Although all of the infants displayed specific brain activation following heel lances, however, not all were able to display pain facial expressions or physiological responses to that pain, making the recorded neural activity in the brain much more reliable than observational measures alone. Professor Fitzgerald and colleagues therefore decided to use this specific nociceptive brain activity as the quantitative neural measure of infant pain in the first randomised controlled analgesic trial in newborn infants, conducted at University College London Hospital between 2009 and 2010.

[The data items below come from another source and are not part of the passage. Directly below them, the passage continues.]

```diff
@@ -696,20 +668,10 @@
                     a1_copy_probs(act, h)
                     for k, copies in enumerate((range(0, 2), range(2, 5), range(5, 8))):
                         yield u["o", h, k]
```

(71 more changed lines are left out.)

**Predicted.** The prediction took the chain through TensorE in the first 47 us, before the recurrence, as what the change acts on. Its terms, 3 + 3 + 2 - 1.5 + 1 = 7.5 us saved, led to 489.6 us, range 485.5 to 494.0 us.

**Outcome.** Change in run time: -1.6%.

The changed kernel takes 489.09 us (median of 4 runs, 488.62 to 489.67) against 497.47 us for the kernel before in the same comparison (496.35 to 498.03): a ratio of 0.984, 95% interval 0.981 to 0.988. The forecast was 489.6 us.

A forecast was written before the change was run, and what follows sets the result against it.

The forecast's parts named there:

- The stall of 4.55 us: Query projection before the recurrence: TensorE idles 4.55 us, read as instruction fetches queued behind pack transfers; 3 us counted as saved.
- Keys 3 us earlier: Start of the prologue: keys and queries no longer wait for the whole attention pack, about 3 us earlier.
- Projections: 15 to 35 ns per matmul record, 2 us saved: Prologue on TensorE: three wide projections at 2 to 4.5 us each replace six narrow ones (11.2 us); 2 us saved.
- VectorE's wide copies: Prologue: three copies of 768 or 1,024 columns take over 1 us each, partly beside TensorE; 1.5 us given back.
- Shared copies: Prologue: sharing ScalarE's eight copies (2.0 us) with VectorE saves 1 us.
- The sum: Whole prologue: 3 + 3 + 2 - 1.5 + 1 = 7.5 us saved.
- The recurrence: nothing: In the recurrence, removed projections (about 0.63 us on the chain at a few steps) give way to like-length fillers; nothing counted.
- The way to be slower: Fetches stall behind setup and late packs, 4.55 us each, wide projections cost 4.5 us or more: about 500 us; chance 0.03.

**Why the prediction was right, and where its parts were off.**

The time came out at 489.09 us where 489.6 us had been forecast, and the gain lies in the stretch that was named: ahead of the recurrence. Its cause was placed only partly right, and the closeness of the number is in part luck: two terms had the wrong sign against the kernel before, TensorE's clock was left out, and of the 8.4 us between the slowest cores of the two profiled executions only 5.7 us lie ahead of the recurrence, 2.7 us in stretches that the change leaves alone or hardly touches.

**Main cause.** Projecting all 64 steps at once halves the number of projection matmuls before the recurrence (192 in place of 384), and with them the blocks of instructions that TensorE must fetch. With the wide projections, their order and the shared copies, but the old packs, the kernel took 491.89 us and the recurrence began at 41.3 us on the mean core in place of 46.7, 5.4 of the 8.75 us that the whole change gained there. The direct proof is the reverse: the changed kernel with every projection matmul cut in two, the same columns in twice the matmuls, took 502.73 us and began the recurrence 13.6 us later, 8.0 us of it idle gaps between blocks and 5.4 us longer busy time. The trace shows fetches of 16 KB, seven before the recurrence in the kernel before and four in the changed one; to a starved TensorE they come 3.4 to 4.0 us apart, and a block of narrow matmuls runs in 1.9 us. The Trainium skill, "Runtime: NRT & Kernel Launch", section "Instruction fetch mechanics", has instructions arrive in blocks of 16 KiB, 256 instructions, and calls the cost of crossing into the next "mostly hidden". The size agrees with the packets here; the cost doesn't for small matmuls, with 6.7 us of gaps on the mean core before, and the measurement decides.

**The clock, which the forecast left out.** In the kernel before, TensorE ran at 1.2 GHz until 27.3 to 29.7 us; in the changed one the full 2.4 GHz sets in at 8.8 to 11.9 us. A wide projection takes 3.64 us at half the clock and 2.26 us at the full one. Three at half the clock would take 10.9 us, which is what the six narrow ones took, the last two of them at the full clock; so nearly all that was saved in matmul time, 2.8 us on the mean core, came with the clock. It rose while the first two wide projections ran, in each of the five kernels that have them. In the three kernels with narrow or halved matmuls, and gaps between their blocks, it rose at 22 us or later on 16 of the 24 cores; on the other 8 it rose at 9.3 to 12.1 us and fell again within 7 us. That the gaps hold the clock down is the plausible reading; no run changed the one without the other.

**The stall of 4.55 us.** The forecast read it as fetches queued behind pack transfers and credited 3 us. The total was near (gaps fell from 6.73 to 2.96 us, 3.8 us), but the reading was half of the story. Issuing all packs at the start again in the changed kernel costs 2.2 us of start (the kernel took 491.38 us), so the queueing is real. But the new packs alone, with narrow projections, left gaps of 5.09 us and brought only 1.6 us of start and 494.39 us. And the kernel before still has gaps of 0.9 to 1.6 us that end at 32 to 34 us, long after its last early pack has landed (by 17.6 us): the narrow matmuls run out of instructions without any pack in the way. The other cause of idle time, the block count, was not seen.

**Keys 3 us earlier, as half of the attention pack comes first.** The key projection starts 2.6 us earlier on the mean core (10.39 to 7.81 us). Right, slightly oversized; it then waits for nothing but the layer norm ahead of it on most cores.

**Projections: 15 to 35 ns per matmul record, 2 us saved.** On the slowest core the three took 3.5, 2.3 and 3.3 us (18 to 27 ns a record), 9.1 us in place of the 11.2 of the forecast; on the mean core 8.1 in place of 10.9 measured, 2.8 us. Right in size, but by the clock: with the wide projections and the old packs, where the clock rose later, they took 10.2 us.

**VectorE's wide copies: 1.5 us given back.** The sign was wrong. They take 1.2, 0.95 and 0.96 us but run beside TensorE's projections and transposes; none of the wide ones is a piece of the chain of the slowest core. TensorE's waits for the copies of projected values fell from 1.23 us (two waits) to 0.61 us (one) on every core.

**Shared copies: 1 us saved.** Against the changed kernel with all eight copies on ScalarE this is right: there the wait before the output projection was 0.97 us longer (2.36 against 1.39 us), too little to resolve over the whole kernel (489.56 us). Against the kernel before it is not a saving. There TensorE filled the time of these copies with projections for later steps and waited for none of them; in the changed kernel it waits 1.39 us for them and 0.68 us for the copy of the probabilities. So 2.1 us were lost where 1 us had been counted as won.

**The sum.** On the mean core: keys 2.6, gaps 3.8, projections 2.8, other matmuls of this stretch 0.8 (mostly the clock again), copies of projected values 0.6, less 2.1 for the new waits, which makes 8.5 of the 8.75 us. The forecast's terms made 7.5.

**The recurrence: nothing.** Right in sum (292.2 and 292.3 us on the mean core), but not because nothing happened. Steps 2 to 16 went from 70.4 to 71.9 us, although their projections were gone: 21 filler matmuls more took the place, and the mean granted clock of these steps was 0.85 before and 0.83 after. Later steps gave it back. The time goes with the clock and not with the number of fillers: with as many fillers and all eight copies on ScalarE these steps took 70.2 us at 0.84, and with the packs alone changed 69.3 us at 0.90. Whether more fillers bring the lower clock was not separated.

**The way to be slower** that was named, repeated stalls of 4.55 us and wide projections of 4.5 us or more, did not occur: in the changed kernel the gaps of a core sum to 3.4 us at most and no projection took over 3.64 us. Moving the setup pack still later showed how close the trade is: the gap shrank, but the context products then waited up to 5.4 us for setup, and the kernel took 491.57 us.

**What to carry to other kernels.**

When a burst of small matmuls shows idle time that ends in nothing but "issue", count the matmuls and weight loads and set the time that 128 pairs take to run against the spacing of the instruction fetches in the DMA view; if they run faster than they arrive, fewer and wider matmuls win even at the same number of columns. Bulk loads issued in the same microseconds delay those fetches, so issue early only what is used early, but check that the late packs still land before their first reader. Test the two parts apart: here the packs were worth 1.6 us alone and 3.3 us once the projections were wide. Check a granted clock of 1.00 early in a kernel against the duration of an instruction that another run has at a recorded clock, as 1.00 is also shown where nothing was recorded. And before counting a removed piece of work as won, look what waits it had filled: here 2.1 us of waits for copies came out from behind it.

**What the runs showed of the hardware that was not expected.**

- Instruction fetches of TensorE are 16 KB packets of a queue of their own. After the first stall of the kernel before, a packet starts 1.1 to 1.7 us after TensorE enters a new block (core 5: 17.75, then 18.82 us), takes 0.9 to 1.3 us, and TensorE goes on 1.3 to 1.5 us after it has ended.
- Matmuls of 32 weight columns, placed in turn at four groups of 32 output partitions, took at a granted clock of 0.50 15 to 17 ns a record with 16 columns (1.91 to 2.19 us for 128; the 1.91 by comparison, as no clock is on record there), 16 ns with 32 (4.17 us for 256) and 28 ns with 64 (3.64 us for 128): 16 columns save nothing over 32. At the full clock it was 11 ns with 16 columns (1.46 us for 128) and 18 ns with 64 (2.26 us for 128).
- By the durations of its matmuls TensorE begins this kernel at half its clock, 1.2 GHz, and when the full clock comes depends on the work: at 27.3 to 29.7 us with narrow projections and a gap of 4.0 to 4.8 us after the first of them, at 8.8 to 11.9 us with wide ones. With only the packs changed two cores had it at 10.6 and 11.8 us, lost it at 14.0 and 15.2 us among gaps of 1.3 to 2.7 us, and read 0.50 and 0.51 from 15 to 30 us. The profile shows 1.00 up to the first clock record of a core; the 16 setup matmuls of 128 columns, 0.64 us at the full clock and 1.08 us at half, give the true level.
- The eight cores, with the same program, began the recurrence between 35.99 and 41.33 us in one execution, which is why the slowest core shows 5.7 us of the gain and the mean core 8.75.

The trial demonstrated important inadequacies in analgesic methods currently used in neonatal care units around the UK and elsewhere. It demonstrated, for example, that oral sucrose, a commonly used 'analgesic' for procedural pain in infants, does not in fact significantly affect activity in neonatal brain or spinal cord nociceptive circuit. As such, sucrose is unlikely to be an effective analgesic drug; any capacity that it shows to reduce clinical observational scores after noxious events in newborn infants should not be interpreted as pain relief.

These results generated much interest among healthcare professionals. The trial was reviewed on the Faculty of 1000 website, discussed in Nature Medicine, and reported on numerous medical sites in the UK and the USA. Professor Chris Kennard, Chair of the MRC's Neuroscience and Mental Health funding board, acknowledged its "significant implications for healthcare policy".

The work has, moreover, also engaged a public audience with this important area of research, especially through its coverage in the public as well as practitioner press but also through Professor Fitzgerald's contribution in 2011 to a BBC Horizon programme titled The Secret World of Pain, which reached 1.96 million viewers.